Pelodinium reniforme (Lauterborn, 1908)
Most likely ID: n.a.
Synonym: n.a.
Sampling location: Simmelried, Purren Pond
Phylogenetic tree: Pelodinium reniforme
Diagnosis:
- body rigid, pellicle armor-like
- length 40 – 50 µm, width 30 – 45 µm
- ellipsoidal to lenticular, laterally flattened
- ventral side mostly straight and with ribbed and spine-like projections
- dorsal side semicircular, smooth
- somatic cilia long and dense, present in 8 longitudinal but somewhat oblique rows.
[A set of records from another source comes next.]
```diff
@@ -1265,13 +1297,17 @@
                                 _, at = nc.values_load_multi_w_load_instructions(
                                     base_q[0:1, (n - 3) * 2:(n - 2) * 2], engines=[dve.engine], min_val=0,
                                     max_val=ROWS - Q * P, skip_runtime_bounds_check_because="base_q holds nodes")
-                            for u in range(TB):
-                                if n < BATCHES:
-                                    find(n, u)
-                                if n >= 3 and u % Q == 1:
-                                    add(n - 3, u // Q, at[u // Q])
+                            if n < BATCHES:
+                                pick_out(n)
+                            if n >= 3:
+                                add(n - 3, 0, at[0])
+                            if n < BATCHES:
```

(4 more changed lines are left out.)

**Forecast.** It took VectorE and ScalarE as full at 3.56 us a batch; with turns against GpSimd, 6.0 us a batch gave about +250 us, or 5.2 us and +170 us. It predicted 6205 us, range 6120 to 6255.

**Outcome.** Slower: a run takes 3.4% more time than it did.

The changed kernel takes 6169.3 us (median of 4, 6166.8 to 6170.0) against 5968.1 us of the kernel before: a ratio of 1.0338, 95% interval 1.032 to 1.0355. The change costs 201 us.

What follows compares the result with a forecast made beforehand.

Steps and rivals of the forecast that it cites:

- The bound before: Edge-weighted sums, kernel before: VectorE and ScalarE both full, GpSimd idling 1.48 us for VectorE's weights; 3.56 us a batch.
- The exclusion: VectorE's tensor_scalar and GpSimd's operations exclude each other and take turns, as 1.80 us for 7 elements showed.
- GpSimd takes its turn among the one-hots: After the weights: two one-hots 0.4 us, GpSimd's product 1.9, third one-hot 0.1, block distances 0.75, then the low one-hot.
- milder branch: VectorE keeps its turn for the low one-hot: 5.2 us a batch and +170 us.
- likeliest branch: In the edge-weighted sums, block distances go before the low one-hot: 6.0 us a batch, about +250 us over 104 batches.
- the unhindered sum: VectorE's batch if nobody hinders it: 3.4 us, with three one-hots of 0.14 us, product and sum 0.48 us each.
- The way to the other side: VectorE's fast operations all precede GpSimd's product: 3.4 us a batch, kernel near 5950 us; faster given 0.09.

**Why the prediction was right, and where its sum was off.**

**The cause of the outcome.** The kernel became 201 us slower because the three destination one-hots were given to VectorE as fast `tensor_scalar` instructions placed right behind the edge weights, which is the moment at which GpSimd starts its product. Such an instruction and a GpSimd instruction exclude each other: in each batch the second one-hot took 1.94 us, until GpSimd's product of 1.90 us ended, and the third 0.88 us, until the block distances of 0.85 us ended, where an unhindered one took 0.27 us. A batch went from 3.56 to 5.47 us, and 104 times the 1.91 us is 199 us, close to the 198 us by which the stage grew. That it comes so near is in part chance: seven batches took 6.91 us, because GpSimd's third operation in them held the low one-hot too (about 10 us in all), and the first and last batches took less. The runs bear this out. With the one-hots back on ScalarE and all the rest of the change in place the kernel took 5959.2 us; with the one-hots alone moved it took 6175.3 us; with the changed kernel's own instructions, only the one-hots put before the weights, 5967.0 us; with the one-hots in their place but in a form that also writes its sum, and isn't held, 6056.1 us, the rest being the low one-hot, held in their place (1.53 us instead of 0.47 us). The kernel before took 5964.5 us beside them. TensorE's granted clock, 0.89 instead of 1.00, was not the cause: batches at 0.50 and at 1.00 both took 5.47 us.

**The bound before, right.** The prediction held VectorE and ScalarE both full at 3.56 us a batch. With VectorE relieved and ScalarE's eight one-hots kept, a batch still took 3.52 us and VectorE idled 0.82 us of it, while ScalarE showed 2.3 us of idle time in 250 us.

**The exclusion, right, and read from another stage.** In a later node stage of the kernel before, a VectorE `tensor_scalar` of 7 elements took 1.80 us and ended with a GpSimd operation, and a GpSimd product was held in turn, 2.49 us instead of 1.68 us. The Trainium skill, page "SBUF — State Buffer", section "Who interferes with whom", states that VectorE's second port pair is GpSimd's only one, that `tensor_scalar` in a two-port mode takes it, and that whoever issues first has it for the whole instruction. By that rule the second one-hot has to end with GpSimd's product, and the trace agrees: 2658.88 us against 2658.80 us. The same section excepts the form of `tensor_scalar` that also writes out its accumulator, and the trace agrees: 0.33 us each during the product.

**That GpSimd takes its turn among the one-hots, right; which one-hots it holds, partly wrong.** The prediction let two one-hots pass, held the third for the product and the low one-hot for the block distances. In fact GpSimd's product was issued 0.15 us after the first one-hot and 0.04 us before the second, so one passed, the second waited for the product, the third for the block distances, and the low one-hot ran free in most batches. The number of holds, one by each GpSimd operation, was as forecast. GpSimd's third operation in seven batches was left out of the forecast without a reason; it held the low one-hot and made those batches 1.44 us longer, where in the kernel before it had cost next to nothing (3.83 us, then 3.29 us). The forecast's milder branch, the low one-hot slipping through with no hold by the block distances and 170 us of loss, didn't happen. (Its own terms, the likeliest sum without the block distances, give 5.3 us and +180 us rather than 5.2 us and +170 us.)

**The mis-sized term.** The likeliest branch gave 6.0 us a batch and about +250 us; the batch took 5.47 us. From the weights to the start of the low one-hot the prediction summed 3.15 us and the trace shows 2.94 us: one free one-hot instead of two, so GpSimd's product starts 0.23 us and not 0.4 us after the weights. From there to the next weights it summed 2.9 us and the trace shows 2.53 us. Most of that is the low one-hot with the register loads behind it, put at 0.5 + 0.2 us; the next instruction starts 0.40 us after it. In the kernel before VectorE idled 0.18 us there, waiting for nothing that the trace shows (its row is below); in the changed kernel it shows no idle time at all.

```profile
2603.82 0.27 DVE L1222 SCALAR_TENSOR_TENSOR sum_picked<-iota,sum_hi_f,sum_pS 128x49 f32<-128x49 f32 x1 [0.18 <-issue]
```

posterior 2 roundish indentations (ω-shaped) surrounded by 6 inconspicuous spines - macronucleus in one or two parts but never more, each with an adjacent micronucleus
- contractile vacuole below adoral zone of membranelles
- in cytoplasm sometimes endosymbiotic bacteria present
I have found Pelodinium reniforme rarely, but regularly in the mud samples from Simmelried as well as from Purren pond. The species is often associated with other odontostomatid ciliates. The genus Pelodinium has no conspicuous spines or tooth-shaped extensions. The body shape is mostly oval in my population. The somatic ciliation of Pelodinium is long and dense, which is why this species can swim comparatively fast. Under coverslip pressure, the cilia are quickly shed off. However, in rare cases photographs under coverslip pressure with the complete ciliation retained are possible (s. fig. 1 a-d and fig. 2 a-c). Pelodinium reniforme is quite easily recognized by two round notches at the posterior end, which looks like an ω (greek omega) when focused on the middle body axis. In my population I have found specimens with one and two macronuclei. However, both forms are covered by the definition of the species. I could also identify symbiotic bacteria in some specimens (s. fig. 6b), but did not examine them more closely.
Fig. 1 a-c: Pelodinium reniforme. L = 49 µm. Three focal planes of a slightly squashed specimen from right. Ma = macronuclei, PC = perizonal row of cilia, PZR = perizonal row. Obj. 100 X.
Fig. 2 a-c: Pelodinium reniforme. L = 49 µm. A more detailed view on the right side of the same specimen as in fig. 1 a-c. Mit? = most probably mitochondria below the pellicle (symbiotic bacteria are not curved and rod-shaped), PZR = perizonal row. Obj. 100 X.
Fig. 3 a-d: Pelodinium reniforme. L = 46 µm. Four focal planes from right of a slightly squashed, second specimen. Note the ω-shaped indentations at the posterior end (fig. 2c, arrow). CV = contractile vacuole, PZR = perizonal row. Obj. 100 X.
Fig. 4 a-b: Pelodinium reniforme. The structure of the right side of a more strongly squashed specimen in detail. PZR = perizonal row. Obj. 100 X.
After transferring a sample to the slide, the specimens of Pelodinium reniforme preferentially settle down on the left side of the body, which is why in most cases the right side is turned to the coverslip. The left side of the body, which is structured in a much more inconspicuous way, can be examined much less frequently (s. fig. 5 a-d and fig. 6 a-b).
Fig. 5 a-d: Pelodinium reniforme. L = 43 µm. Four focal planes from left side of a slightly squashed specimen. Note the ω-shaped indentations at the posterior end (fig. 4a, arrow). AZM = adoral zone of membranelles, Ma = macronucleus, Mi = micronucleus. Obj. 60 X. Obj. 100 X.
Fig. 6 a-b: Pelodinium reniforme. The structure of the left side in detail at higher magnification. In this specimen symbiotic bacteria (SB) are visible. Obj. 100 X.
The ventral side of Pelodinium reniforme with the adoral zone of membranelles is only visible in freely swimming specimens. In rare cases, specimens attach themselves to the coverslip with the ventral side for a few seconds. The photo in fig. 7 was taken on such an occasion.
Fig. 7: Pelodinium reniforme. L = 49 µm. The ventral side of a freely swimming specimen. AZM = adoral zone of membranelles, L = left side, R = right side. Obj. 60 X.